Santa Fe County deputies were called around 6:10 p.m. to the crash along Paseo Nopal, north of West Alameda, and found Maes critically injured and her 8- and 12-year-old children with minor injuries.
A woman told deputies she saw a white SUV “drive recklessly at dangerous speeds” past her on Paseo Nopal before losing sight of the vehicle, according to an arrest warrant affidavit filed in Santa Fe Magistrate Court. The woman said soon after, she saw two children standing near the road and, nearby, a woman’s body on the ground.
Deputies said evidence at the site of the crash showed the SUV driver hit the family as they walked on the shoulder and crashed into some shrubs before fleeing the scene. At the scene, deputies found broken pieces of the SUV along with a cooler and sleeping bag.
Inside the sleeping bag were documents with Mendez’s name on them, according to the affidavit.
The woman told deputies the SUV driver was a man with a bowl-cut-type hair and dark-colored mustache. Around 10 p.m., an anonymous caller reported a suspicious SUV, with heavy front-end damage, abandoned in a rural area northwest of the city.
Inside the SUV was a case for the sleeping bag found at the scene.

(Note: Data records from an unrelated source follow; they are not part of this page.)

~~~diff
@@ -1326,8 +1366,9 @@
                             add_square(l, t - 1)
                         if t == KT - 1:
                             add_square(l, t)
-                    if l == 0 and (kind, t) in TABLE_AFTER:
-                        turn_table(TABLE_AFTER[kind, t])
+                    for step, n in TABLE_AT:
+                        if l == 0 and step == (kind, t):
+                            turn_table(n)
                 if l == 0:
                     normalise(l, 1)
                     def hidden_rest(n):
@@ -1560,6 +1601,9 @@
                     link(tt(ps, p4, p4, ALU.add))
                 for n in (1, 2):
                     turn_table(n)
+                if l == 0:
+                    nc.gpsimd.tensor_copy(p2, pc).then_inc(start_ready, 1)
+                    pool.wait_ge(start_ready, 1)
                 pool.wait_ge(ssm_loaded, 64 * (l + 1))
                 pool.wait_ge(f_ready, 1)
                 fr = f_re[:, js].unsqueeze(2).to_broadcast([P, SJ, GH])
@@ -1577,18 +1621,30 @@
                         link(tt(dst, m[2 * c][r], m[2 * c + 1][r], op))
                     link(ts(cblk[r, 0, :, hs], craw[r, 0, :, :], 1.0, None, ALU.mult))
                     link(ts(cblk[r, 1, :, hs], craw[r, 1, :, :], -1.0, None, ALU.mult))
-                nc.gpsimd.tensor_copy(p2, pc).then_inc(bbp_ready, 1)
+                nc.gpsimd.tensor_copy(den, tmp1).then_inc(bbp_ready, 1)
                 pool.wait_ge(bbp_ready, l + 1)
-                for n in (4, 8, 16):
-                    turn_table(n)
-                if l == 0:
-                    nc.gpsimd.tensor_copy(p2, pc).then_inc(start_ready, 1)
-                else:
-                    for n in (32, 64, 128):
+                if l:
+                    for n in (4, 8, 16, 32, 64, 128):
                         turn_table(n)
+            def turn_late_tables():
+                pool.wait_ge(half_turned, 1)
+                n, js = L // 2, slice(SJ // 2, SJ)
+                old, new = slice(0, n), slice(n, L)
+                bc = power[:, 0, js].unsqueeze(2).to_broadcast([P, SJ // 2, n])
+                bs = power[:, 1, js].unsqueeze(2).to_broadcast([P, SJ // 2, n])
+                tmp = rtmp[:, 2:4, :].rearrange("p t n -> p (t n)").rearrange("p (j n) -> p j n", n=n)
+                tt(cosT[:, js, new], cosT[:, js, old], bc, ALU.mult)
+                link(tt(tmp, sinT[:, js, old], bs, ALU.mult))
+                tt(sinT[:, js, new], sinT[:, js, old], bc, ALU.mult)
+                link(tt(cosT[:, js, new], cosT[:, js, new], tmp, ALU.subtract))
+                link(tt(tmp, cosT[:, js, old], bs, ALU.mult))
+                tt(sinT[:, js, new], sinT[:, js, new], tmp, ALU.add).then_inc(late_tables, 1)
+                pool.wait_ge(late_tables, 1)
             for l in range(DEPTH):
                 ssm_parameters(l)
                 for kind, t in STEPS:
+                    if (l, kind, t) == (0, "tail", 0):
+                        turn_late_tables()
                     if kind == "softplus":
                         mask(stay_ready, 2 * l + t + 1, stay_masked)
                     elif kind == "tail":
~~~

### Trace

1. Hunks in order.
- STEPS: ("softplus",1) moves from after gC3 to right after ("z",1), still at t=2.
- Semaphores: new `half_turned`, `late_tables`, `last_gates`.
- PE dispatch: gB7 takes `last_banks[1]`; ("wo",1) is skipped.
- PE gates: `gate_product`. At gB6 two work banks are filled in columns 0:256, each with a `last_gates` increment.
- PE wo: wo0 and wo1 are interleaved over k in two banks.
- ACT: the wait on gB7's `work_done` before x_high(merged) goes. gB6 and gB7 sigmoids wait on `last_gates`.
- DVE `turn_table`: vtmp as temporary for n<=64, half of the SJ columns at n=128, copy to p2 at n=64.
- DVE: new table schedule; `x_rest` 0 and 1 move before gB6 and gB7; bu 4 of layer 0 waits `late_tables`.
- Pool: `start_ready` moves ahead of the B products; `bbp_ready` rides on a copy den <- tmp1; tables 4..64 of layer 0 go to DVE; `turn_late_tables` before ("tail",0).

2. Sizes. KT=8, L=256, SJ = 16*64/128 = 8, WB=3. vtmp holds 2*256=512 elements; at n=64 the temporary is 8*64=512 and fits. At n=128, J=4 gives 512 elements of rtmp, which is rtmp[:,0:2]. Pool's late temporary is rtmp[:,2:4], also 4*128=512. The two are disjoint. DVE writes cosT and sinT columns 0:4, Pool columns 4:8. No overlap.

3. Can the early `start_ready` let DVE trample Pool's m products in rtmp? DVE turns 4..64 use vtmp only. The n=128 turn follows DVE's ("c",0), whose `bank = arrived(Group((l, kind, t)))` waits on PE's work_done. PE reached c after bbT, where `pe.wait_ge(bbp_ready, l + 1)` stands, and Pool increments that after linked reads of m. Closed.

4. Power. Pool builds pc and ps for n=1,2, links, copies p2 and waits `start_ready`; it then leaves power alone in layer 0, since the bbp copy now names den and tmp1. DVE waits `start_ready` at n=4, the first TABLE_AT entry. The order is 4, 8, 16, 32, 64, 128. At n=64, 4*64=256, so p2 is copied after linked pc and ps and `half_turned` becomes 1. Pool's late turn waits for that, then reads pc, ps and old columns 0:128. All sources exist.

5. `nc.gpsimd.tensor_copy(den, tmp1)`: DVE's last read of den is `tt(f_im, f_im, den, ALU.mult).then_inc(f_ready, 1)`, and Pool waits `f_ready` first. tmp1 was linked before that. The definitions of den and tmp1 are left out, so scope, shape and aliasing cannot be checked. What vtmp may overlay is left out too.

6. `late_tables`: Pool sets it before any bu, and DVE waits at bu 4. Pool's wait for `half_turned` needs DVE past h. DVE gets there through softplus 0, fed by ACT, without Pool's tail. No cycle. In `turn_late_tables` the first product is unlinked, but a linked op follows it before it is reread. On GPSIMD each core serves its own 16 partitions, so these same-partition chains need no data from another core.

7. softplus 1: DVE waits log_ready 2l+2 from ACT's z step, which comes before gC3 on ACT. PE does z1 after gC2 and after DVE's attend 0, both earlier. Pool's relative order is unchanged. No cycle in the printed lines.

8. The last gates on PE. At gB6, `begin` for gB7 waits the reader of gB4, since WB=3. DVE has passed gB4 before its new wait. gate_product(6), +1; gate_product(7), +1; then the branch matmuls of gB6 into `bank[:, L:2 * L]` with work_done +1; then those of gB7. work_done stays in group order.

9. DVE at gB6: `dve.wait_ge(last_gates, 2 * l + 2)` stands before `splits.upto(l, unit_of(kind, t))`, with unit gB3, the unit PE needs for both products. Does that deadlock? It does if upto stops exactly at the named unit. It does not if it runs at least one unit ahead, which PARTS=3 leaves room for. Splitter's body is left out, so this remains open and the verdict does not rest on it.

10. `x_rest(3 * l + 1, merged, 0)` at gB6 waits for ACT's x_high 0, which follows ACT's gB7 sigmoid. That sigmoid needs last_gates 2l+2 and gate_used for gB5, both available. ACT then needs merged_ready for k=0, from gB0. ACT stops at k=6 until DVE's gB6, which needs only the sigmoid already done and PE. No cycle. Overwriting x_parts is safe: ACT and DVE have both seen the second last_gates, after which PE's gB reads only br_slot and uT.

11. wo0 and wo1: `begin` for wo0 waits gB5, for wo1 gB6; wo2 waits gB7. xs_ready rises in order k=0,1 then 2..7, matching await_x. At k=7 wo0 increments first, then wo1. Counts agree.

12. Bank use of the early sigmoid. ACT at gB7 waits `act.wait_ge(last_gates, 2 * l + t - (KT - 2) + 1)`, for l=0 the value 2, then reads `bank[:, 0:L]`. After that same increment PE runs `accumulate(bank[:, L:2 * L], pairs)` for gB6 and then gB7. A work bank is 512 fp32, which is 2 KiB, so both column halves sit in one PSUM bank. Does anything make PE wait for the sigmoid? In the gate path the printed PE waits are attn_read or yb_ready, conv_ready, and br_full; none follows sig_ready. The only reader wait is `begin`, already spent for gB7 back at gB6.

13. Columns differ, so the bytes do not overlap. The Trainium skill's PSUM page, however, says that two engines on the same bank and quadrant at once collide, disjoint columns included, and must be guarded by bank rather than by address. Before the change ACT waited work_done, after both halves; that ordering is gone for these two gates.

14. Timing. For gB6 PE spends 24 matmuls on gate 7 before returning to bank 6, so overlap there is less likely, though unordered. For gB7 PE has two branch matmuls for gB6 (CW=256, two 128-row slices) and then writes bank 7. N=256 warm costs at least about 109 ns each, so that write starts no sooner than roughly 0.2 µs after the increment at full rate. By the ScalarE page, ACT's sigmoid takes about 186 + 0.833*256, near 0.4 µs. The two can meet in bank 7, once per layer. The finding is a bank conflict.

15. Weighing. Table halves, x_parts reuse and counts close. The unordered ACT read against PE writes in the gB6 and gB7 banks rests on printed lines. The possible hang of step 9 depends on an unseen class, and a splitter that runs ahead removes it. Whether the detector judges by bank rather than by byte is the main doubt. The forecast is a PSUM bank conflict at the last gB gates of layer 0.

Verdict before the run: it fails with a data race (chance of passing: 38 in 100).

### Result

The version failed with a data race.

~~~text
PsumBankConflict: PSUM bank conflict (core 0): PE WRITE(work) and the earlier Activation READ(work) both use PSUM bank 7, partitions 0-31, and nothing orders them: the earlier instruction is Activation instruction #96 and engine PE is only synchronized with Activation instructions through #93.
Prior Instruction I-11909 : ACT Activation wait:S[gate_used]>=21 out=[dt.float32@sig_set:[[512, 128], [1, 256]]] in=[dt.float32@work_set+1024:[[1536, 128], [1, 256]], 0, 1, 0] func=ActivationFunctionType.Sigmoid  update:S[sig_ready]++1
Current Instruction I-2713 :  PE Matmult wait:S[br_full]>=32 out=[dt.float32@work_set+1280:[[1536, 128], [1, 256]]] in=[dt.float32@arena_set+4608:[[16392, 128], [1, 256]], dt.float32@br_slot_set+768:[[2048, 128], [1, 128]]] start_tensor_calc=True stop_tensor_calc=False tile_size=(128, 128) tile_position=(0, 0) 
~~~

Deputies said the owner of the SUV told deputies he had sold it for $500 to another man three months earlier. Deputies presented a photo array to the previous owner and he identified Mendez as the man who bought the SUV.
The woman who came upon the crash wasn’t certain during a photo array, but told deputies, “I guess the closest to the suspect would be this one” and pointing at the photo of Mendez.
Deputies said they then learned that Mendez’s driver’s license “was invalid because it had been surrendered.”
Online court records show Mendez has a warrant out for his arrest for not paying $264 in fines or showing up to a hearing in a September 2023 traffic case. In that case, Mendez had been ticketed for speeding, not having insurance, registration or a driver’s license.